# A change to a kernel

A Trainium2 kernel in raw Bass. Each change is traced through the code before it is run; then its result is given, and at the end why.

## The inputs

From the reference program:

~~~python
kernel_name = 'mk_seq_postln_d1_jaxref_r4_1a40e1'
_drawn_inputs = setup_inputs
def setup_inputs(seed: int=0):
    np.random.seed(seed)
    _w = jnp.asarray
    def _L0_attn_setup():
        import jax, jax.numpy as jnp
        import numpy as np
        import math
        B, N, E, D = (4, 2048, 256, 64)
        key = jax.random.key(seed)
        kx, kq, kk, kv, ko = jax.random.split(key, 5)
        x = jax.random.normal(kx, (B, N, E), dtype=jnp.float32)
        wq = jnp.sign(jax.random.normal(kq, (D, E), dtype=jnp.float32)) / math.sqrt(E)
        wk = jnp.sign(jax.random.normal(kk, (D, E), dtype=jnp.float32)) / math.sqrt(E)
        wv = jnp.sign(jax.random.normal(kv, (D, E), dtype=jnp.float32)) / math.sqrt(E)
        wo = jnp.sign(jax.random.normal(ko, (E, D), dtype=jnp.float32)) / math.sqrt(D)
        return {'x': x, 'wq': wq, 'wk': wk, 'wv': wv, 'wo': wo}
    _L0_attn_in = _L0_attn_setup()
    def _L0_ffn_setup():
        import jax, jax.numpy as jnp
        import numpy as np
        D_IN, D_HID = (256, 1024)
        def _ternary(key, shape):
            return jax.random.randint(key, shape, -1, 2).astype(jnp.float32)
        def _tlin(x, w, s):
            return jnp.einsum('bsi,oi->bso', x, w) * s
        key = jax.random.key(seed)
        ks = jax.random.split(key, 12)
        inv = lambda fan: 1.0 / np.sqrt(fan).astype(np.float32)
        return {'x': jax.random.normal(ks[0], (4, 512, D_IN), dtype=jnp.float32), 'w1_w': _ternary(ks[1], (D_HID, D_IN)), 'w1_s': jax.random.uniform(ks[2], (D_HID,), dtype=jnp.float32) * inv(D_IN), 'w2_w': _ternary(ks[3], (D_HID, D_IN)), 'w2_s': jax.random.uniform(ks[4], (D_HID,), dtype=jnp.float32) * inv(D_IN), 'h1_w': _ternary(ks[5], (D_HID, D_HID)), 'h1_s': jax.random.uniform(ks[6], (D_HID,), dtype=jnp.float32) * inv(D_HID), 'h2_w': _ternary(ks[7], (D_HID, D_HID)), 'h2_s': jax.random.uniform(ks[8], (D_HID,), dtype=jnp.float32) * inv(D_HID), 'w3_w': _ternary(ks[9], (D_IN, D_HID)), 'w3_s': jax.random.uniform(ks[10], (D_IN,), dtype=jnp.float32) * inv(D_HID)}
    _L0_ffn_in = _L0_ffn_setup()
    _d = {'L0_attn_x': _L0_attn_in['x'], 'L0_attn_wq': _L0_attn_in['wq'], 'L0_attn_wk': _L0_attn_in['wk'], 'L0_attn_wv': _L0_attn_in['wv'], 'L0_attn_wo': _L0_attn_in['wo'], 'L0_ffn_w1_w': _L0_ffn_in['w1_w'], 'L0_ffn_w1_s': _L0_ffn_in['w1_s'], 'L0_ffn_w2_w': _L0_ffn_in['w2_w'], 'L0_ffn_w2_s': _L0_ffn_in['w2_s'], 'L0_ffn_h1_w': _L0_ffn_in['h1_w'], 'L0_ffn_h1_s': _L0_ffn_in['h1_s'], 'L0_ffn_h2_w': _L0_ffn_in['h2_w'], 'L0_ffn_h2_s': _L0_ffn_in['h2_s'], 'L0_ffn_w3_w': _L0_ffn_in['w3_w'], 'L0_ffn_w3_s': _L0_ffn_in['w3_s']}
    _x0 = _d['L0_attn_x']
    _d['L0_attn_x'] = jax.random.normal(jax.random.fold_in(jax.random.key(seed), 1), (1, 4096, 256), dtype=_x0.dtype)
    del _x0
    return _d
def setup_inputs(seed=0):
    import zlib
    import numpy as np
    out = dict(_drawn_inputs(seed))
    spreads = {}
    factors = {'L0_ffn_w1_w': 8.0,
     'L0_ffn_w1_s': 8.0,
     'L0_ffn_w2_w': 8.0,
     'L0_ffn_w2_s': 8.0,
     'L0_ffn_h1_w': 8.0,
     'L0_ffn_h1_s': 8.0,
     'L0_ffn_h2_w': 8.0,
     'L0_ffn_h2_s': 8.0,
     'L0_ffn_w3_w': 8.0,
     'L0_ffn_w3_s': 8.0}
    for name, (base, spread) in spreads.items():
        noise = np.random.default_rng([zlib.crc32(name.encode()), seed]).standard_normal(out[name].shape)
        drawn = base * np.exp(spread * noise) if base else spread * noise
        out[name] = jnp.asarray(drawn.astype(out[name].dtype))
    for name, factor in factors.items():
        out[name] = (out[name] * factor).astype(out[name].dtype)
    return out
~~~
_ _ _
Out of the entries, report each line that contains the word "zlib".

Answer to the problem:
    import zlib
        noise = np.random.default_rng([zlib.crc32(name.encode()), seed]).standard_normal(out[name].shape)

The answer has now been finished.